▶ [ABOUT THIS TASK]: Where a line of the material contains the string "break", copy that line.

▶ [RECORD SET]:
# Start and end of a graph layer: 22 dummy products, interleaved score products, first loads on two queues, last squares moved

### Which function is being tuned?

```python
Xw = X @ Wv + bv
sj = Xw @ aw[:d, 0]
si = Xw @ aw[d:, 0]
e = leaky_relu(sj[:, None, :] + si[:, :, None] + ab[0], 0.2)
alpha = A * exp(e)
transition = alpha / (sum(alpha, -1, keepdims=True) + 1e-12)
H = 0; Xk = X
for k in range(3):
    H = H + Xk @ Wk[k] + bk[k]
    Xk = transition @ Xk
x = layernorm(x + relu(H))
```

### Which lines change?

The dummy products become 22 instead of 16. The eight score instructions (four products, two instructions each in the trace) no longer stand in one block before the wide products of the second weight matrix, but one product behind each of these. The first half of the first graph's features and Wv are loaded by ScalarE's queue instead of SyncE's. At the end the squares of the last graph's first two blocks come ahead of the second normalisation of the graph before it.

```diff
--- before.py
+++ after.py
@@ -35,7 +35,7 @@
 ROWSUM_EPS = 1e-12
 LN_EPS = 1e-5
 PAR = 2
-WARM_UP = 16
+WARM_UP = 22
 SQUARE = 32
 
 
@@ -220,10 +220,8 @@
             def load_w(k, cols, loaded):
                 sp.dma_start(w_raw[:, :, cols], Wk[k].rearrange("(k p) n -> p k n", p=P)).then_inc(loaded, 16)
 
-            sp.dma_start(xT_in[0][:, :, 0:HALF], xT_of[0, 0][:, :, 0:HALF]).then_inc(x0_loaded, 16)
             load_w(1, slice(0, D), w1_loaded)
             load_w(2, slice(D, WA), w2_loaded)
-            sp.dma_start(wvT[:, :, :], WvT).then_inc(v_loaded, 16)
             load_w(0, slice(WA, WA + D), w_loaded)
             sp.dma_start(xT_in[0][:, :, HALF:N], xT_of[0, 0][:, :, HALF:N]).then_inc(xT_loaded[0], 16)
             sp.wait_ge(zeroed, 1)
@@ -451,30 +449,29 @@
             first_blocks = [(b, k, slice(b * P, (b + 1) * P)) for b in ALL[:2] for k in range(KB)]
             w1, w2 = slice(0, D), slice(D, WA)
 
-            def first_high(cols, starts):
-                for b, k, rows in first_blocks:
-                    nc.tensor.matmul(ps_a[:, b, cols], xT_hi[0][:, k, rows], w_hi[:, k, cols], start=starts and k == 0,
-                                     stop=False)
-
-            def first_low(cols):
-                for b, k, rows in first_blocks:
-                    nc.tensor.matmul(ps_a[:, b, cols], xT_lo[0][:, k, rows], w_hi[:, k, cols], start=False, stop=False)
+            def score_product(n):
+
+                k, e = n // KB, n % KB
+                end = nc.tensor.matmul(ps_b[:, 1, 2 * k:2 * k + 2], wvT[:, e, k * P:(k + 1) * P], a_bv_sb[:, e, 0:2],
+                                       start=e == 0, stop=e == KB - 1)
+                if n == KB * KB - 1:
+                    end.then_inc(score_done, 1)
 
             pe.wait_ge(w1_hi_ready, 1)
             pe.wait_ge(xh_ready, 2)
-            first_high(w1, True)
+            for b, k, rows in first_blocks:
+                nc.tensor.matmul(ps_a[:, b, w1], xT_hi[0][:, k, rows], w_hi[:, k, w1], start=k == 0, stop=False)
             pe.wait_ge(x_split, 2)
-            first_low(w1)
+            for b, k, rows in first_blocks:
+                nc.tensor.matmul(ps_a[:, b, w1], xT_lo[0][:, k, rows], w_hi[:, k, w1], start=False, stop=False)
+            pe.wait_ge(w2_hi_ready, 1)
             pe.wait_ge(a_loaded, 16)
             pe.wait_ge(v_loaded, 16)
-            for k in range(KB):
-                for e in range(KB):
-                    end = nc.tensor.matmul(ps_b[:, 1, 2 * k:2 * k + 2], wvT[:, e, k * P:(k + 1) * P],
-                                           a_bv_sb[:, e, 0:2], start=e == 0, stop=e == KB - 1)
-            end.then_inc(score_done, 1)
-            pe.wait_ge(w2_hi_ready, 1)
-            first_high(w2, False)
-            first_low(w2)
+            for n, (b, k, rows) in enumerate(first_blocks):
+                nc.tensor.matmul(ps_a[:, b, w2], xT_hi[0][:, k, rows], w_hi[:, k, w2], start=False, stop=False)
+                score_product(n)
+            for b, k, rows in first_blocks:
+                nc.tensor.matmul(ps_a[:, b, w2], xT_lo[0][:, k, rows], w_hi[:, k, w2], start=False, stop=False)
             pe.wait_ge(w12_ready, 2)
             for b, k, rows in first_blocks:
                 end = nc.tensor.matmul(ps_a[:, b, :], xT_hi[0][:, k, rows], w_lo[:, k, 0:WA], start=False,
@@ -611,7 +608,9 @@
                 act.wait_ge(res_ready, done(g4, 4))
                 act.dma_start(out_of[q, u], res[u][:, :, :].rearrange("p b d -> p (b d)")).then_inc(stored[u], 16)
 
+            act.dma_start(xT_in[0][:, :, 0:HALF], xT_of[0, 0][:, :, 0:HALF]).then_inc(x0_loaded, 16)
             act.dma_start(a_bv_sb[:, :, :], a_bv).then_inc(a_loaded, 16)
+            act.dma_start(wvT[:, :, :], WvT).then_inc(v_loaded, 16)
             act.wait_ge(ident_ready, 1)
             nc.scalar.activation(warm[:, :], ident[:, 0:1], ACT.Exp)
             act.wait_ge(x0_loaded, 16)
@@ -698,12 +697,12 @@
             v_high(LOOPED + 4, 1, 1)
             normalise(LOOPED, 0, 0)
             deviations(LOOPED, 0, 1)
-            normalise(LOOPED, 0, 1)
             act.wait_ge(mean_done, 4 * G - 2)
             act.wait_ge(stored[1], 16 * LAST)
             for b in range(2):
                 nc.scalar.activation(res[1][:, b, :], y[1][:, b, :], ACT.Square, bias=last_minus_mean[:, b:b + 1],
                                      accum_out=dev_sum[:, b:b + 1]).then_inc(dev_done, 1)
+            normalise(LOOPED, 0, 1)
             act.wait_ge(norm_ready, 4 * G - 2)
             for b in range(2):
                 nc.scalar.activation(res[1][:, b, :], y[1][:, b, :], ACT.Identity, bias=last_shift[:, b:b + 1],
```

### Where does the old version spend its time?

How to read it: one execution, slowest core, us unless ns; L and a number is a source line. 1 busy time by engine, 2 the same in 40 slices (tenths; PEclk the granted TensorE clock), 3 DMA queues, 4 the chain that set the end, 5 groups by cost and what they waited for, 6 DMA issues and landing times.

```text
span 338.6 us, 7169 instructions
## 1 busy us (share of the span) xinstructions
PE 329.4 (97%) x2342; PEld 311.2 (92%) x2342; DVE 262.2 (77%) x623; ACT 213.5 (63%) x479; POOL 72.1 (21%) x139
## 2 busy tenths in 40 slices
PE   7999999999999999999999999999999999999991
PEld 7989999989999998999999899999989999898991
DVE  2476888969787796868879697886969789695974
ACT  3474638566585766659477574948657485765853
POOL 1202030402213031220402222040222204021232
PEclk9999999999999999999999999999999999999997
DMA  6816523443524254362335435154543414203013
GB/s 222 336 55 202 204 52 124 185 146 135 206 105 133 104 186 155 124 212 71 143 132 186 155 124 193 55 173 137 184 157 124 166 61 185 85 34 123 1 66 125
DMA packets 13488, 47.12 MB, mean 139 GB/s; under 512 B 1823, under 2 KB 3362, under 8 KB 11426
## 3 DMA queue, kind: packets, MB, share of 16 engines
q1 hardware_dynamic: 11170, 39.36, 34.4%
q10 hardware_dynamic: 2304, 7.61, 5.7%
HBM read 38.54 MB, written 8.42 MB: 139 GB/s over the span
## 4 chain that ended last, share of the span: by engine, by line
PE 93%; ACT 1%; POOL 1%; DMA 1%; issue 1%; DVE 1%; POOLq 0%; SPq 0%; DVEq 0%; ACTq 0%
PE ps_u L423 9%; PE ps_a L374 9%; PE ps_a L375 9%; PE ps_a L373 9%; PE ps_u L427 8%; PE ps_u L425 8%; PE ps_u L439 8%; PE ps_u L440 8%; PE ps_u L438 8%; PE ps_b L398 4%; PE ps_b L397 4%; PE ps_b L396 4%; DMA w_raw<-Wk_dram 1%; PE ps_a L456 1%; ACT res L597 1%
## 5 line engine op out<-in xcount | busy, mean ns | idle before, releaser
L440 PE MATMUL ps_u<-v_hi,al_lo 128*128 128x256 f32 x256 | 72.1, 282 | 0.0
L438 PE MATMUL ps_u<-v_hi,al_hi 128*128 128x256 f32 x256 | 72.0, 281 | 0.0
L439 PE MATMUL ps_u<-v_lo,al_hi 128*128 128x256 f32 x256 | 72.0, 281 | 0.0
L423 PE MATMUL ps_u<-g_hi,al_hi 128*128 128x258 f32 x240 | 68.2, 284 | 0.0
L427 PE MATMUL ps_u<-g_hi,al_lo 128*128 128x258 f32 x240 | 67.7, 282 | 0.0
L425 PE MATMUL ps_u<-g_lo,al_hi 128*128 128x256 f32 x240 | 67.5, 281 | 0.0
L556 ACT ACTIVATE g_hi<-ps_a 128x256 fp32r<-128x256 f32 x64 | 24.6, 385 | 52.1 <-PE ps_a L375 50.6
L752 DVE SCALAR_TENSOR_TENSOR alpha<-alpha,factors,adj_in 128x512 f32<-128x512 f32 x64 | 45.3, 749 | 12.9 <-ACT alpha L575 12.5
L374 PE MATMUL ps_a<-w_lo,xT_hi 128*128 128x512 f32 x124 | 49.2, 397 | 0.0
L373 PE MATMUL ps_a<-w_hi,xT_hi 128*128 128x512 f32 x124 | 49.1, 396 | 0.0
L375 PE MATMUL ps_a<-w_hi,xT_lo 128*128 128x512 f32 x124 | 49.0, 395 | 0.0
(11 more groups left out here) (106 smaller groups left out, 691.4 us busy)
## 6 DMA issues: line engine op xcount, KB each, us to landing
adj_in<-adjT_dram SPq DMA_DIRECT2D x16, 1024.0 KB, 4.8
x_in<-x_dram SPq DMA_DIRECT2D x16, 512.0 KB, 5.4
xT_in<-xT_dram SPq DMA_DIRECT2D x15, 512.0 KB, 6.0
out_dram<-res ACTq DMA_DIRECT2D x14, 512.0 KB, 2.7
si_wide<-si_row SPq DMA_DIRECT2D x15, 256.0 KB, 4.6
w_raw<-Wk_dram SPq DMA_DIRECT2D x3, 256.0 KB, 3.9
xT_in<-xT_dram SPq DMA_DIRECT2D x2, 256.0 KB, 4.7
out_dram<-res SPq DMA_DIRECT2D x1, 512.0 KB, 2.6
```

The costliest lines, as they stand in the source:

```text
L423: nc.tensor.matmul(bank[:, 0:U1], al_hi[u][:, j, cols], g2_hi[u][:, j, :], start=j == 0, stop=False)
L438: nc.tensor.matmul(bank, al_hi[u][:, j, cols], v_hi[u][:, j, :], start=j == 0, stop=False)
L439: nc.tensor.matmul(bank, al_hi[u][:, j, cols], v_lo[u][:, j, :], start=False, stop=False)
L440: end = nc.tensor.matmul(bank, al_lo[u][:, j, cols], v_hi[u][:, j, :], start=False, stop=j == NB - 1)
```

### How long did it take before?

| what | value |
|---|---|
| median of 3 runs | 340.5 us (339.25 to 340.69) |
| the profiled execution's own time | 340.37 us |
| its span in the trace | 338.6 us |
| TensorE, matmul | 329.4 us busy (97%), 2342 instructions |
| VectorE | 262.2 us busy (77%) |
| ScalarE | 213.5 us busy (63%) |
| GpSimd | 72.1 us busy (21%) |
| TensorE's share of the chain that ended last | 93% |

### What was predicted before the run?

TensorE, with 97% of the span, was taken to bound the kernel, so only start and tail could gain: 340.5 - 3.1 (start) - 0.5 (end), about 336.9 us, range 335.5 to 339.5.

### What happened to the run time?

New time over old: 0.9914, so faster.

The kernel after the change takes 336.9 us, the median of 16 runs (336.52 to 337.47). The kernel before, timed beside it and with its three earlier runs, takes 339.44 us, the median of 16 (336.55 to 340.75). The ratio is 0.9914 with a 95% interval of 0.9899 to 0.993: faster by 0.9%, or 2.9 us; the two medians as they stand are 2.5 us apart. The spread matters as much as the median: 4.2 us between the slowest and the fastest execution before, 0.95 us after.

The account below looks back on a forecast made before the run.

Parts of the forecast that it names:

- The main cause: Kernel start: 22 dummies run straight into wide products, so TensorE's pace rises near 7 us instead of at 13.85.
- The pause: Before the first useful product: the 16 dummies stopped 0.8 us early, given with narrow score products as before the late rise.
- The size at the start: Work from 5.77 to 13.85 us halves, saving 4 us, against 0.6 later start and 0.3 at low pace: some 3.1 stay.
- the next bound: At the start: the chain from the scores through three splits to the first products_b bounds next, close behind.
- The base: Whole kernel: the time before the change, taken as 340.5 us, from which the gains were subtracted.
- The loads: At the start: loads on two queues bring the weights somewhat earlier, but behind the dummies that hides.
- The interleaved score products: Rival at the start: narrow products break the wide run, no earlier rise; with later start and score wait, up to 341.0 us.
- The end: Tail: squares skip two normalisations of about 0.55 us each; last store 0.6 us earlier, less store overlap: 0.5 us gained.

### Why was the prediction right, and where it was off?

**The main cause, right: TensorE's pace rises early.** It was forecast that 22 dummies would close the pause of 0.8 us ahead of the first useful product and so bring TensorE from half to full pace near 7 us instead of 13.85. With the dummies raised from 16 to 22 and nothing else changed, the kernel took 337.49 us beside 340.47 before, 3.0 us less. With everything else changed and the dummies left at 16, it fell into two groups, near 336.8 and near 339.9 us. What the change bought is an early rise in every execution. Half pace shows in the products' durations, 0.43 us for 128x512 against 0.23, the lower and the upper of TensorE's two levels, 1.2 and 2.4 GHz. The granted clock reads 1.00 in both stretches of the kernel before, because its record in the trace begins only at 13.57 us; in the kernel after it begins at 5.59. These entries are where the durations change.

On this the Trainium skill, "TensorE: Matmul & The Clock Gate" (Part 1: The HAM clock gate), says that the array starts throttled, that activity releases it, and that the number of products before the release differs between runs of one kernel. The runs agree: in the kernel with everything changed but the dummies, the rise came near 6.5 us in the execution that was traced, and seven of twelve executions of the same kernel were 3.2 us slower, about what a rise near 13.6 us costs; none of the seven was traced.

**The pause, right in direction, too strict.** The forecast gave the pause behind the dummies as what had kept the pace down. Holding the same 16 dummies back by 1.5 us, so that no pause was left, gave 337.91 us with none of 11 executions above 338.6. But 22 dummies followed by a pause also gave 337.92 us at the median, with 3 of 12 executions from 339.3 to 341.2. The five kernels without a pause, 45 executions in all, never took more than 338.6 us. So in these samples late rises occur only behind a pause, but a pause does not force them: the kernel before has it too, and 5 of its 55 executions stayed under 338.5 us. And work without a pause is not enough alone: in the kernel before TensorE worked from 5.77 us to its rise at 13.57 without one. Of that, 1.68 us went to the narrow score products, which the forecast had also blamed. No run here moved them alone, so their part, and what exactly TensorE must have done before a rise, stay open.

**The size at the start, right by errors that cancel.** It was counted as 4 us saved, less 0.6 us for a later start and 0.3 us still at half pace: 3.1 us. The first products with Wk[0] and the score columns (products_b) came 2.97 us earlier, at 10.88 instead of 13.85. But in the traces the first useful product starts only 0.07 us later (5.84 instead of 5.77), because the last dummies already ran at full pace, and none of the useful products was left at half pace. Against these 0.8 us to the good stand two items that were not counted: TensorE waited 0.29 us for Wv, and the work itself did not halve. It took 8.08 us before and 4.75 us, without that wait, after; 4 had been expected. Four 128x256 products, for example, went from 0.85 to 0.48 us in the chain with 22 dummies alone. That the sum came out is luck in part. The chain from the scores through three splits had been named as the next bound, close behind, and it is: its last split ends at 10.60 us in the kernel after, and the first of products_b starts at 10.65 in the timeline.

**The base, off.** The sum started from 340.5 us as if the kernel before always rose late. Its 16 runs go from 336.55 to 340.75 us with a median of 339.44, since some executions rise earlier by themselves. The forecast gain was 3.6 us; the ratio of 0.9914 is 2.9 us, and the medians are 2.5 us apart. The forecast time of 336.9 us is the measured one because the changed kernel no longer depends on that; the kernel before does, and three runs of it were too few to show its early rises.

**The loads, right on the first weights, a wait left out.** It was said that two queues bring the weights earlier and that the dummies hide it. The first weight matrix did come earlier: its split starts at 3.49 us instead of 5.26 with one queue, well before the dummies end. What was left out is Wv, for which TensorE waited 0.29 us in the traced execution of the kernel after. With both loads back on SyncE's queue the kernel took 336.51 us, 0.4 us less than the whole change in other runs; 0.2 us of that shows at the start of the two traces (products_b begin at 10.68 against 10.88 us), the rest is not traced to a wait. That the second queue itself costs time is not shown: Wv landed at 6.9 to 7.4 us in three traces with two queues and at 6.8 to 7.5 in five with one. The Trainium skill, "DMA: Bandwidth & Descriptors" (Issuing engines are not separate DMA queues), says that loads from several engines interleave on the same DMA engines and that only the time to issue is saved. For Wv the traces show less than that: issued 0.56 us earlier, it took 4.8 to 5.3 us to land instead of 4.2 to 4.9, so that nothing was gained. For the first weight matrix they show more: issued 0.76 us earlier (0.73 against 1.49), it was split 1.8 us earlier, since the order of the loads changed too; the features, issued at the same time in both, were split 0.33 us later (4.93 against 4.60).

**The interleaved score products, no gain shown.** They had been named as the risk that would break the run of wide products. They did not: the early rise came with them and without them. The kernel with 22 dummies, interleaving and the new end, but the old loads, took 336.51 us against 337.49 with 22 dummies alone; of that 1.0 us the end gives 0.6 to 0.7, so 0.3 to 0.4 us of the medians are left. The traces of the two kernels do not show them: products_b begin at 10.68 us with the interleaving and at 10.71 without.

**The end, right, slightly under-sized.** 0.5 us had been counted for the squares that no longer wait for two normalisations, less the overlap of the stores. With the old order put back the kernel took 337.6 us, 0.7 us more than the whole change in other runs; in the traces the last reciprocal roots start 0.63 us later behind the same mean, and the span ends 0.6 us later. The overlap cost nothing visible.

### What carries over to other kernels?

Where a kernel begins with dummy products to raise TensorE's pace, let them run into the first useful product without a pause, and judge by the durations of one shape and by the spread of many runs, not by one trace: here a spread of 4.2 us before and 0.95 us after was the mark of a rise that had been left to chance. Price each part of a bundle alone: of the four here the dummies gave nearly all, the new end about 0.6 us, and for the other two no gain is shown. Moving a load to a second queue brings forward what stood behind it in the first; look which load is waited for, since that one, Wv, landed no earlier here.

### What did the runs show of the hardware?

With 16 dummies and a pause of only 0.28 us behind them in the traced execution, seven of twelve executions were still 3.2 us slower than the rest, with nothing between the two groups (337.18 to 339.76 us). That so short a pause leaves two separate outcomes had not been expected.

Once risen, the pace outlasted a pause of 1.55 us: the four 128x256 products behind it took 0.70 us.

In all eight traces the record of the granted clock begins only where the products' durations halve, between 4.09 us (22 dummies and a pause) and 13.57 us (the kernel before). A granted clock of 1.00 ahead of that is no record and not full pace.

▶ [RESPONSE TO THIS EXERCISE]:
- The interleaved score products: Rival at the start: narrow products break the wide run, no earlier rise; with later start and score wait, up to 341.0 us.
**The interleaved score products, no gain shown.** They had been named as the risk that would break the run of wide products. They did not: the early rise came with them and without them. The kernel with 22 dummies, interleaving and the new end, but the old loads, took 336.51 us against 337.49 with 22 dummies alone; of that 1.0 us the end gives 0.6 to 0.7, so 0.3 to 0.4 us of the medians are left. The traces of the two kernels do not show them: products_b begin at 10.68 us with the interleaving and at 10.71 without.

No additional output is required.